**Task details**
From the entries below, determine the number of lines that contain "carried". Give that number by itself.
======== The records ========
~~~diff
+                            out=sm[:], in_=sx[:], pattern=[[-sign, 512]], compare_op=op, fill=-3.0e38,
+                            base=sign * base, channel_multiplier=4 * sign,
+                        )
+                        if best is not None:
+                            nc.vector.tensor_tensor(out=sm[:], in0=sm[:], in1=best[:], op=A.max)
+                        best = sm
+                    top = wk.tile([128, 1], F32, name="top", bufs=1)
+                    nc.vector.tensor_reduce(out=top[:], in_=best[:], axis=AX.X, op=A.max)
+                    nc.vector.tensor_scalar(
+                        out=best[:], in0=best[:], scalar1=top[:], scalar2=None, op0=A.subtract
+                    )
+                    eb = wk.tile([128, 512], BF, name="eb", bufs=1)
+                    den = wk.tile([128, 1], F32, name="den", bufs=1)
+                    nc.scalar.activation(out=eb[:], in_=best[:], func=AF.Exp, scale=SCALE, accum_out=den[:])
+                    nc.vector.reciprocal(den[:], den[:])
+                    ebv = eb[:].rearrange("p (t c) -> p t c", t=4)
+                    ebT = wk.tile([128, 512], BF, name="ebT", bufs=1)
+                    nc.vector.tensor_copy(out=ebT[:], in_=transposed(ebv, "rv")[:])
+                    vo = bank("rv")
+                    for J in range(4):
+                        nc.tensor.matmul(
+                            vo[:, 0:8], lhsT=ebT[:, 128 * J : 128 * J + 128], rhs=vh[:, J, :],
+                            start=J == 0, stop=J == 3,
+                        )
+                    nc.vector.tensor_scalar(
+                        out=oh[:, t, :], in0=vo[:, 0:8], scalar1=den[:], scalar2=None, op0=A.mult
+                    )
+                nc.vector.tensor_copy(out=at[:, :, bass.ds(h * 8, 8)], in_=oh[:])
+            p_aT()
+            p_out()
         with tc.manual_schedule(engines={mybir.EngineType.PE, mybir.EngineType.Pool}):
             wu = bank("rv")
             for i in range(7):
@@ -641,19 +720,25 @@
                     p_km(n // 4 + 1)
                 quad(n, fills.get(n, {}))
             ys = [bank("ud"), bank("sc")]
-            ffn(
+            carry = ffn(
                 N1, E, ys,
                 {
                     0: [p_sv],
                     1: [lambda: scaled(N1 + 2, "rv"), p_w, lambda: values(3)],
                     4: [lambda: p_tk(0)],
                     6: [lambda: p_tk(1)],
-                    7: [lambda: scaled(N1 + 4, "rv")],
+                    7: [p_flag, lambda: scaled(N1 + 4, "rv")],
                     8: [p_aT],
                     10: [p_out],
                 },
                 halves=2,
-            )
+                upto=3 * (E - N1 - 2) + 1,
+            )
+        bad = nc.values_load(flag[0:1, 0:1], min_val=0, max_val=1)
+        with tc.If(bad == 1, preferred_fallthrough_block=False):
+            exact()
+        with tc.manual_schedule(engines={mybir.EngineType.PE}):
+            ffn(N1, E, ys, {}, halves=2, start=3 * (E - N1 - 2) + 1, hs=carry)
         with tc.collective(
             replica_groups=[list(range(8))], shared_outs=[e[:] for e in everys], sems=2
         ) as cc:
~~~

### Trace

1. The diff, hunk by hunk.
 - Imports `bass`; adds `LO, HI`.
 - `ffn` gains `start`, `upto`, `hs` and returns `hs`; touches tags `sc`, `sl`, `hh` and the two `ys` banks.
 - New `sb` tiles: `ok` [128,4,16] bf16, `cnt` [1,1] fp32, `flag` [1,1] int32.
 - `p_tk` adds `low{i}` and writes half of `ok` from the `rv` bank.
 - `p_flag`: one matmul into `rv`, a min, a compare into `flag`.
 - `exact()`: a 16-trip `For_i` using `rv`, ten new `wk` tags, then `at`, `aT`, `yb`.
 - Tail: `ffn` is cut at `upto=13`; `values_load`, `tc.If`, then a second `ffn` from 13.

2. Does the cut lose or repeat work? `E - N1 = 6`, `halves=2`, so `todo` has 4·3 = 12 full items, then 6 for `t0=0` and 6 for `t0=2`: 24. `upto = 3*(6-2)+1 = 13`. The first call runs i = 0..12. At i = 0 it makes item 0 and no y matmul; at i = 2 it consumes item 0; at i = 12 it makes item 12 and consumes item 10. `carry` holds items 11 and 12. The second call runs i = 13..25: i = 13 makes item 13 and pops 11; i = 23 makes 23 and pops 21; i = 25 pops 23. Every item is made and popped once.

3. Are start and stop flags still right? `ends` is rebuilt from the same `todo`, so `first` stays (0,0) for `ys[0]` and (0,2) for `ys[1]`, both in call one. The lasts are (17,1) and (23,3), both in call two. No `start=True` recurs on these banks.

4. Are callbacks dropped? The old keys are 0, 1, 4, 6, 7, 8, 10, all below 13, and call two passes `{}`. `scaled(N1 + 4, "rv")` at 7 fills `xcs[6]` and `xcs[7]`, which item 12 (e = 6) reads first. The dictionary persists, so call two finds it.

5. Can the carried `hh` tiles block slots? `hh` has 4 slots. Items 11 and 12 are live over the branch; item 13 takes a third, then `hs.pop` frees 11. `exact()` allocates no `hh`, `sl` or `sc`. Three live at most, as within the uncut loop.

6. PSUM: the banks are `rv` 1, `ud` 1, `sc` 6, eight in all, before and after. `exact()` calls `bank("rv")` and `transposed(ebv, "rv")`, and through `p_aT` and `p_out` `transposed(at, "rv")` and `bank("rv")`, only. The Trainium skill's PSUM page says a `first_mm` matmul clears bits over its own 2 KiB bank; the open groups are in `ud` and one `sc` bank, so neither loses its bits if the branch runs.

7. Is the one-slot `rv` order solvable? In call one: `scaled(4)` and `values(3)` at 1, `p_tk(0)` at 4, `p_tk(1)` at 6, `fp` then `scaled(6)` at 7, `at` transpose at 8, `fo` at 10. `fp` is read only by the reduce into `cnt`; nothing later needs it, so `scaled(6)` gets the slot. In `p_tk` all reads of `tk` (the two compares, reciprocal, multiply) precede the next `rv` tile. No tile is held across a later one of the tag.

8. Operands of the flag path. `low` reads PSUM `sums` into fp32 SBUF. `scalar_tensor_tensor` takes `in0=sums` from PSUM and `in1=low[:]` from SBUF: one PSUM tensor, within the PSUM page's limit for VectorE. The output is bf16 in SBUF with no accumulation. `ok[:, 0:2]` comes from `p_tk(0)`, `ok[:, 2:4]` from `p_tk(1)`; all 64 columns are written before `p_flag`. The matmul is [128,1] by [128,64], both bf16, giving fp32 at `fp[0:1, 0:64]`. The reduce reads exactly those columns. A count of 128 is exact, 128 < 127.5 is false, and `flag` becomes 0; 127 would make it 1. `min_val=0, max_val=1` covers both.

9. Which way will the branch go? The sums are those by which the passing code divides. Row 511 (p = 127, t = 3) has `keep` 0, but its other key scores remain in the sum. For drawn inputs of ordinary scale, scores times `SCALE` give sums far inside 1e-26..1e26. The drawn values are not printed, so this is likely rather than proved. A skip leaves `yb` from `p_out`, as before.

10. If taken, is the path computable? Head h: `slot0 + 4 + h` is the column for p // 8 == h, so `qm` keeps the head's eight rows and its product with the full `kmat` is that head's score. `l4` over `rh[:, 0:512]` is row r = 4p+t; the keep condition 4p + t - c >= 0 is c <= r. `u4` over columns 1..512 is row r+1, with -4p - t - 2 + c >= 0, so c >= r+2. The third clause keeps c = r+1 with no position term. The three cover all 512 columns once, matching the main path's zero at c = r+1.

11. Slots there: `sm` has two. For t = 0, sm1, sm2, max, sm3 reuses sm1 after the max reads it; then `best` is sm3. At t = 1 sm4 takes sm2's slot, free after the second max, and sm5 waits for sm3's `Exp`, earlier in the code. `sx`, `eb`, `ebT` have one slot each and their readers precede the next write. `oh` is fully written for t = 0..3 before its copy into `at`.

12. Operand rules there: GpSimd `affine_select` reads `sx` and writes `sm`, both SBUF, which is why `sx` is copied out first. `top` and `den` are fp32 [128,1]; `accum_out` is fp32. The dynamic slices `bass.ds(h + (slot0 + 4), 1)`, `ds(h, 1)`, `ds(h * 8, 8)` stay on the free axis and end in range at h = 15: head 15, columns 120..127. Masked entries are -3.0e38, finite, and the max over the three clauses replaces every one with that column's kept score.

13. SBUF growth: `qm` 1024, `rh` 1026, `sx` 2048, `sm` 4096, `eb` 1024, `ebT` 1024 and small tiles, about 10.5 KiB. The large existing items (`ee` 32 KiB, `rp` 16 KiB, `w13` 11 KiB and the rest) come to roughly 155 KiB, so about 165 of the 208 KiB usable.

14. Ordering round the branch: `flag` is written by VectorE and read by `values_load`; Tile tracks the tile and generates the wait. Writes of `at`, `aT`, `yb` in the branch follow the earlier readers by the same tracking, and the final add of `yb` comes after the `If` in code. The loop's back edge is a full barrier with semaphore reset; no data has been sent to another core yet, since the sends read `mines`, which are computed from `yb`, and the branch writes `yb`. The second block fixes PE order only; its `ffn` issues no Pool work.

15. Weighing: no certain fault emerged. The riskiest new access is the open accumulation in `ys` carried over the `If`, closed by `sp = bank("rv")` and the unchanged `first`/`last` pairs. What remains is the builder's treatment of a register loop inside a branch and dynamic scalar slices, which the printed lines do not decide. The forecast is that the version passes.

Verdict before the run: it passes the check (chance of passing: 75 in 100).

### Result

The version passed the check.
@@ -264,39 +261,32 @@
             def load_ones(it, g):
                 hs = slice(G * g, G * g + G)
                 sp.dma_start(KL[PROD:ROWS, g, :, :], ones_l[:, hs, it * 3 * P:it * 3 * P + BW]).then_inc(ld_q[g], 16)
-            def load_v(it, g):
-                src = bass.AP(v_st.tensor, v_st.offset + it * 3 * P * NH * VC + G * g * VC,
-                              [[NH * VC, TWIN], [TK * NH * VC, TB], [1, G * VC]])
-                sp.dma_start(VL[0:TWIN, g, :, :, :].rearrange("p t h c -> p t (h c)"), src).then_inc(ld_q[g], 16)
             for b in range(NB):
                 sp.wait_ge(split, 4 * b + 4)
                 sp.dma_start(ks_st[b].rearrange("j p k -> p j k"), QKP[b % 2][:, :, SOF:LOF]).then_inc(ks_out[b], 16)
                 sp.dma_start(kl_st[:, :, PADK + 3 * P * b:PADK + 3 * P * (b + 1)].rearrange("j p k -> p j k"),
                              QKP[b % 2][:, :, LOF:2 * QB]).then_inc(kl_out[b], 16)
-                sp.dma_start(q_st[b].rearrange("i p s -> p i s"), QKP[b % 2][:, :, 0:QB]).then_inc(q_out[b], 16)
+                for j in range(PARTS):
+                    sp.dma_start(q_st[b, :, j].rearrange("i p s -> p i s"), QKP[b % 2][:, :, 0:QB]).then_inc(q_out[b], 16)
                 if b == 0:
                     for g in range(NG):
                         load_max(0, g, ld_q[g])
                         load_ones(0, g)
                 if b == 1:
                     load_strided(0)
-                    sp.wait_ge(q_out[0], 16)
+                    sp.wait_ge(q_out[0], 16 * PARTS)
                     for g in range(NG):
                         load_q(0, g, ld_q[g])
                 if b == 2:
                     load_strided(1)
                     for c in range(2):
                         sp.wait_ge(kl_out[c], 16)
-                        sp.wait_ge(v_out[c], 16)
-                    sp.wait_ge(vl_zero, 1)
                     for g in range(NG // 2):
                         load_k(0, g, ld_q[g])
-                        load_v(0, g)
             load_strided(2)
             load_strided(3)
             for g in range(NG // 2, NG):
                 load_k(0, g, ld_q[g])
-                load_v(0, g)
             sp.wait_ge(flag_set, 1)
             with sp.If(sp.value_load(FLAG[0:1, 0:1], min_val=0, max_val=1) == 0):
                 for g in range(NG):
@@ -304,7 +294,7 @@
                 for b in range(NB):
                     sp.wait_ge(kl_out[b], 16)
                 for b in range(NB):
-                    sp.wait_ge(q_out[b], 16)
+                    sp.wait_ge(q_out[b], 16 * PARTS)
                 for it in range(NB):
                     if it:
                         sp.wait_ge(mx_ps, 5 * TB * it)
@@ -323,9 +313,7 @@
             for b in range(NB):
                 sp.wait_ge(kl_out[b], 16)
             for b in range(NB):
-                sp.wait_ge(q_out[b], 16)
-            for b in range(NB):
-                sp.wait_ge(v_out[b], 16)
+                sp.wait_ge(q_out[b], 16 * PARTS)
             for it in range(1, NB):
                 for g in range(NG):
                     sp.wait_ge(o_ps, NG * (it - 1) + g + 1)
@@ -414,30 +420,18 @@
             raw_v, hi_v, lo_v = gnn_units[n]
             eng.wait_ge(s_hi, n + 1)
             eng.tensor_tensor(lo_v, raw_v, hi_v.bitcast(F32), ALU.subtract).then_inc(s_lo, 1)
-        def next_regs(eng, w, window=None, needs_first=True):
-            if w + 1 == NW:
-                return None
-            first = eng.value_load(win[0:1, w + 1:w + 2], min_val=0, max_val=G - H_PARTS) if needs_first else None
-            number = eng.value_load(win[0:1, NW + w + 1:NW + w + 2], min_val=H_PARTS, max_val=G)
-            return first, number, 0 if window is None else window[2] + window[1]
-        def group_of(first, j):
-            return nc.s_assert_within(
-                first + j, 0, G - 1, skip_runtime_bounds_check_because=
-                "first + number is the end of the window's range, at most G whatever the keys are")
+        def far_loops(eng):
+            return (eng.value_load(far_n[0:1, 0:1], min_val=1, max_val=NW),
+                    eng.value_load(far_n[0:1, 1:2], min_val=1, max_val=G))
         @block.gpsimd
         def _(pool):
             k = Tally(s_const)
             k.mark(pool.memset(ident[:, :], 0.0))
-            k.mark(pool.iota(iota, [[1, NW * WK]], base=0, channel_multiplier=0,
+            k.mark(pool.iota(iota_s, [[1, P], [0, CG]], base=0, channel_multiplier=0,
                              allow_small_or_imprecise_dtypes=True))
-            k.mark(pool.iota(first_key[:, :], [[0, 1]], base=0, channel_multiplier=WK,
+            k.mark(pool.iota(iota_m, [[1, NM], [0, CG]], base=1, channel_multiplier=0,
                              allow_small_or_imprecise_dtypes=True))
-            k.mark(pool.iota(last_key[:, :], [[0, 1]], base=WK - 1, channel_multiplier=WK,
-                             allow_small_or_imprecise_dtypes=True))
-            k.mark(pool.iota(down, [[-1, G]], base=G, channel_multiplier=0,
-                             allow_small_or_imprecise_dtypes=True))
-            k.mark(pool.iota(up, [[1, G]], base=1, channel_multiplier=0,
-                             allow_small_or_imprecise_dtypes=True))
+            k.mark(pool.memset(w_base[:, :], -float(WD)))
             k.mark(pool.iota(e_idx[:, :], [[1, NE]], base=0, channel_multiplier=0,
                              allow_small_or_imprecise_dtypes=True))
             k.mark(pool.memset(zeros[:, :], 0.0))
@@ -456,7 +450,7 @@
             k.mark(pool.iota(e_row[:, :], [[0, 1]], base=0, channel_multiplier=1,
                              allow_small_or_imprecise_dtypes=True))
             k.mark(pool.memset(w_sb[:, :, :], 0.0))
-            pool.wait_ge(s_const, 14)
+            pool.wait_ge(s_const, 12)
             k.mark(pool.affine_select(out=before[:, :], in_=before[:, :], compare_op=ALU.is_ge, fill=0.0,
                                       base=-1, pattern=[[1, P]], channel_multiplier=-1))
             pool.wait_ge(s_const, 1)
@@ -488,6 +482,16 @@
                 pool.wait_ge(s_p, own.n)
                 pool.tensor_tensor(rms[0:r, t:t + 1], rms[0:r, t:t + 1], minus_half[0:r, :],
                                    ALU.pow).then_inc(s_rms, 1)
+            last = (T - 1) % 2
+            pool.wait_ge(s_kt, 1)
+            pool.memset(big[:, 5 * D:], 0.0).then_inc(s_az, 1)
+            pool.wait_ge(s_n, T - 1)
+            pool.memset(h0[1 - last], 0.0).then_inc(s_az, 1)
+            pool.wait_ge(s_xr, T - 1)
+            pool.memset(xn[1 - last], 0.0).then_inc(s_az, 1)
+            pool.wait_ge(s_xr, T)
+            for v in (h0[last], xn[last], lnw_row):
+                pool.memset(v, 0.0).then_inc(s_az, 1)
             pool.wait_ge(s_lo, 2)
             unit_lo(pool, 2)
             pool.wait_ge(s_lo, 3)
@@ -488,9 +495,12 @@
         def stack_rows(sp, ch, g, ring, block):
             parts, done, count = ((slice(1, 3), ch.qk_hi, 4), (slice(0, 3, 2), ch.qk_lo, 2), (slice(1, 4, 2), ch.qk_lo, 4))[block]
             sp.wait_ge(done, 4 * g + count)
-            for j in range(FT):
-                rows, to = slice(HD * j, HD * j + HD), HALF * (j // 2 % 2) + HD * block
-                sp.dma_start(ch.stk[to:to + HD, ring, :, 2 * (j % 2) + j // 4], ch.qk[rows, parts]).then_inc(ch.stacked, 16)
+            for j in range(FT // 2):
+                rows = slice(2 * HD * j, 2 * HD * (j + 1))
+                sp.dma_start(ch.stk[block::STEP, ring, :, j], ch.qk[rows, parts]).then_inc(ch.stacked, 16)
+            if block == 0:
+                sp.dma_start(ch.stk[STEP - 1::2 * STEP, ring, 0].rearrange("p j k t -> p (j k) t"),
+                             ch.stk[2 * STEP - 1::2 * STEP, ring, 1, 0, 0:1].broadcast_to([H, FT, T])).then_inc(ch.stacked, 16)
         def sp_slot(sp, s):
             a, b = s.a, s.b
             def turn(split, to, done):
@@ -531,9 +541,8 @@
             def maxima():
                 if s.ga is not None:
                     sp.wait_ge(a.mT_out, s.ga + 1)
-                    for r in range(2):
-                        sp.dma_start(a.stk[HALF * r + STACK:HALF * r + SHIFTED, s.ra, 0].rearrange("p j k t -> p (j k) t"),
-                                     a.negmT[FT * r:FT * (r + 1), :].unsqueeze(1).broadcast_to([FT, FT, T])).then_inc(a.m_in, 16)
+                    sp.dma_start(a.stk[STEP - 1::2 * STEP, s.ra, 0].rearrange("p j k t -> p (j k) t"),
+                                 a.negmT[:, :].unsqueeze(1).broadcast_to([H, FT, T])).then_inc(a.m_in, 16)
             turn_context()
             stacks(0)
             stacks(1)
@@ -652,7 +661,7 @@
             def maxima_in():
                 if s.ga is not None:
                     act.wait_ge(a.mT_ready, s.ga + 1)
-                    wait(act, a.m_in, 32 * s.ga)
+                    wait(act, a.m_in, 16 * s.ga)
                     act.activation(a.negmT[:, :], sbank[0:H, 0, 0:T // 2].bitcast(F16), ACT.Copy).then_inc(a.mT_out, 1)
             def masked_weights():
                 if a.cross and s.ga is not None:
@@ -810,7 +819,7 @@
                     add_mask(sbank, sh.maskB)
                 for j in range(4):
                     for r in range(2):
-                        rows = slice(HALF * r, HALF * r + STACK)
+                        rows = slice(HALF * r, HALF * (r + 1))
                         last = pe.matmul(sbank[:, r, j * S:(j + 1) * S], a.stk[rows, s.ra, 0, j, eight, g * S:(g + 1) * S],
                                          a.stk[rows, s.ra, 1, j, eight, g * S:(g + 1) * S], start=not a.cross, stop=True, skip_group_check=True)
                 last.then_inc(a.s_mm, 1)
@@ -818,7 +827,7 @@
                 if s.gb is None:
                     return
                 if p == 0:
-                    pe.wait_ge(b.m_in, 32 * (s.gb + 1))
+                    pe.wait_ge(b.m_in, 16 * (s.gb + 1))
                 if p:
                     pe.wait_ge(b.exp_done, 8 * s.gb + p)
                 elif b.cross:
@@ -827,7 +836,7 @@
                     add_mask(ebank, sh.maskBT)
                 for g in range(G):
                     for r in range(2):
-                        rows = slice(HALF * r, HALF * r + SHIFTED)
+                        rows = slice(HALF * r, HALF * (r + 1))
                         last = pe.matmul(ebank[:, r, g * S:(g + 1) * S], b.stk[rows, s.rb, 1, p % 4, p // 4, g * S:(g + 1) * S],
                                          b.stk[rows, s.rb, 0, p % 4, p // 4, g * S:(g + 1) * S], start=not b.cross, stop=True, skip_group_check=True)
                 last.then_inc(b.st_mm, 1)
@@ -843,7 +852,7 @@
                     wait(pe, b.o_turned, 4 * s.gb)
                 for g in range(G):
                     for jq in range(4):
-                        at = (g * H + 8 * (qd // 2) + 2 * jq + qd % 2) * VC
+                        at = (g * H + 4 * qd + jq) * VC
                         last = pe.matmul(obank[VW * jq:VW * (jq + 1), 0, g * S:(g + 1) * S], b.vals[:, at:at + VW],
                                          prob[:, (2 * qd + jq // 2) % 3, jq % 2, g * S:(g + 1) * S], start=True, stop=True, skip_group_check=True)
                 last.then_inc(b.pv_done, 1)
========
**Result of the task**
2